When used for storage these cans, which have airtight, rubber-gasketed lids,
should only be opened out of doors or in a fume hood.  Cans should be
labeled with an appropriate hazard warning.

o No manometers should be transported with mercury in them.

o Broken thermometers and waste mercury should also be stored in an airtight
metal container.  When necessary, the container can be shipped to the
nearest Central Laboratory for mercury recovery.  The disposal container
should also be labeled with an appropriate hazard warning.

o Before entering a gage house that is known or suspected to have been con-
taminated by mercury, field personnel should fan the door back and forth for
a minute or two to exchange the stagnant air with fresh air.  The time spent
in the ventilated gage house should result in negligible exposure because
the vapor concentration increases slowly.
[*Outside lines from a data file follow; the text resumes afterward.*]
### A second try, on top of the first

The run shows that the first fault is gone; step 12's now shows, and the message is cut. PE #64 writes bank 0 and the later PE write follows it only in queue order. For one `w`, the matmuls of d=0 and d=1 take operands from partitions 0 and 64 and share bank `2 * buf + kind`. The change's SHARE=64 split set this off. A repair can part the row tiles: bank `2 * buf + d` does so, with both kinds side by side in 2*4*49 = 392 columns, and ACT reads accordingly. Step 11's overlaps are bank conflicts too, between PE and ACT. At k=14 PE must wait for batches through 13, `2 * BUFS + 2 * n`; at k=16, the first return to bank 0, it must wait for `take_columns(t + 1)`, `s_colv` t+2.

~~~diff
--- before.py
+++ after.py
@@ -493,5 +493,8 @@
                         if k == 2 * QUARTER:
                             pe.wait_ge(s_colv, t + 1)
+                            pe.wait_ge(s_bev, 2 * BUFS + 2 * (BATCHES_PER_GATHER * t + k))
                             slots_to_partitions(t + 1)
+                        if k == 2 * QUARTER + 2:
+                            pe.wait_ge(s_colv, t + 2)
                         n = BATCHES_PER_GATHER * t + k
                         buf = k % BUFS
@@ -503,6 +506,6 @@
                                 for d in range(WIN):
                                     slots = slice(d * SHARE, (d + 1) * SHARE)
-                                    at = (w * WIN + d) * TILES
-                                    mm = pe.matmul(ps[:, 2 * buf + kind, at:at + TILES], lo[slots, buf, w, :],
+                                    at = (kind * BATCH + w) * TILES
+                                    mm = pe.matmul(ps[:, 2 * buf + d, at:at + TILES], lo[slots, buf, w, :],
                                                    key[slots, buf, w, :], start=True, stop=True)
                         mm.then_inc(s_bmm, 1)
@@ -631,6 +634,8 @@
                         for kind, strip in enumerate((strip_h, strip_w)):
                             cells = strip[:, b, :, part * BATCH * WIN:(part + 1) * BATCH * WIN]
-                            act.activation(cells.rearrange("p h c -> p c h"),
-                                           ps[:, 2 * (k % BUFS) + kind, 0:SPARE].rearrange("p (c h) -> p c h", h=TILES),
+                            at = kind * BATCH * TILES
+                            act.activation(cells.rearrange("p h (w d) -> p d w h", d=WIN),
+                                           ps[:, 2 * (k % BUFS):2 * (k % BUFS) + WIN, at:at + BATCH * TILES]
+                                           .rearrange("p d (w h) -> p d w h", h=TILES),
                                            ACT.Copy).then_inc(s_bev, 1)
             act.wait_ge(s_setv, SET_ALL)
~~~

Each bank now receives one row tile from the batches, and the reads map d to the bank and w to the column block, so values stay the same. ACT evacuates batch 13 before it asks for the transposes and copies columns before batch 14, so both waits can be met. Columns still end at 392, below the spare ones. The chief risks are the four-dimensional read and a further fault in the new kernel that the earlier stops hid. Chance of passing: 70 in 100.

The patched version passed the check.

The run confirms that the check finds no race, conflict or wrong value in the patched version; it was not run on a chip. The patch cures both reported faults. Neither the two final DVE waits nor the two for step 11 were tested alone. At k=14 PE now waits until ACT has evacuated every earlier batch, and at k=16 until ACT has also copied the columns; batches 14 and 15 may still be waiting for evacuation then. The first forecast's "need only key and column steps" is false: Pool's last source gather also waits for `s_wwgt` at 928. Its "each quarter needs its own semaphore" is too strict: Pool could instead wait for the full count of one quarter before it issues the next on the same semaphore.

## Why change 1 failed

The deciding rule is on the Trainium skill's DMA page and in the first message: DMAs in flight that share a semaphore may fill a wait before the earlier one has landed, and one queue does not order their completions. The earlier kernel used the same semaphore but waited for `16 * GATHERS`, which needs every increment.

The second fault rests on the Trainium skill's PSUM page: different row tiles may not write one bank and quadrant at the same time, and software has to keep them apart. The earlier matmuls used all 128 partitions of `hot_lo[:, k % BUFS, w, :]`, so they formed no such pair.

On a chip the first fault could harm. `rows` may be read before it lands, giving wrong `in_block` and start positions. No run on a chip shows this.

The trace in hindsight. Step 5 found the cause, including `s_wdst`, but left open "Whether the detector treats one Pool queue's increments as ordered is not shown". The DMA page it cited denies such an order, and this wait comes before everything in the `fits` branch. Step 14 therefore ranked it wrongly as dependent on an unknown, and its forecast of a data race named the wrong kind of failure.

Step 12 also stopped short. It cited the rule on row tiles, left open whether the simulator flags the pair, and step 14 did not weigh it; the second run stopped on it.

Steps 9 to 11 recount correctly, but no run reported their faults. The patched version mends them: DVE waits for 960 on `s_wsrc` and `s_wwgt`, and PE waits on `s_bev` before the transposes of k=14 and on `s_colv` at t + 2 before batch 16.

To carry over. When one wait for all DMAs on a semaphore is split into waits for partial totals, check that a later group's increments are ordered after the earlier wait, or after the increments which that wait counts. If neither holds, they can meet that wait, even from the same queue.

o Special care should be taken to prevent contamination of vehicles.  They
are the most likely places for near-saturation conditions to exist.  Fanning
of doors or opening windows for the first few minutes after re-entering a
contaminated vehicle that has been parked in the sun should quickly remove
vapor-laden air.  Open windows, or operation of air conditioners or heaters
should keep air exchange at a maximum once the vehicle is underway.  The air
conditioner and heater should be operated in the "outside air" mode as
opposed to the "recirculate" mode.

o No special safety precautions are necessary for water samples that have
been preserved with tablets containing mercuric chloride beyond the normal
mercury recovery and disposal procedures presently being performed at the
Central Laboratories.

Please observe the above safety measures.


                                    Thomas A. Buchanan
                                    Assistant Chief Hydrologist
                                      for Operations
Distribution: A, B, S, FO, PO

Key Words:  Potential Hazards, Elemental Mercury, Mercury Salts, Mercury

"This memorandum does not supersede any existing memorandum."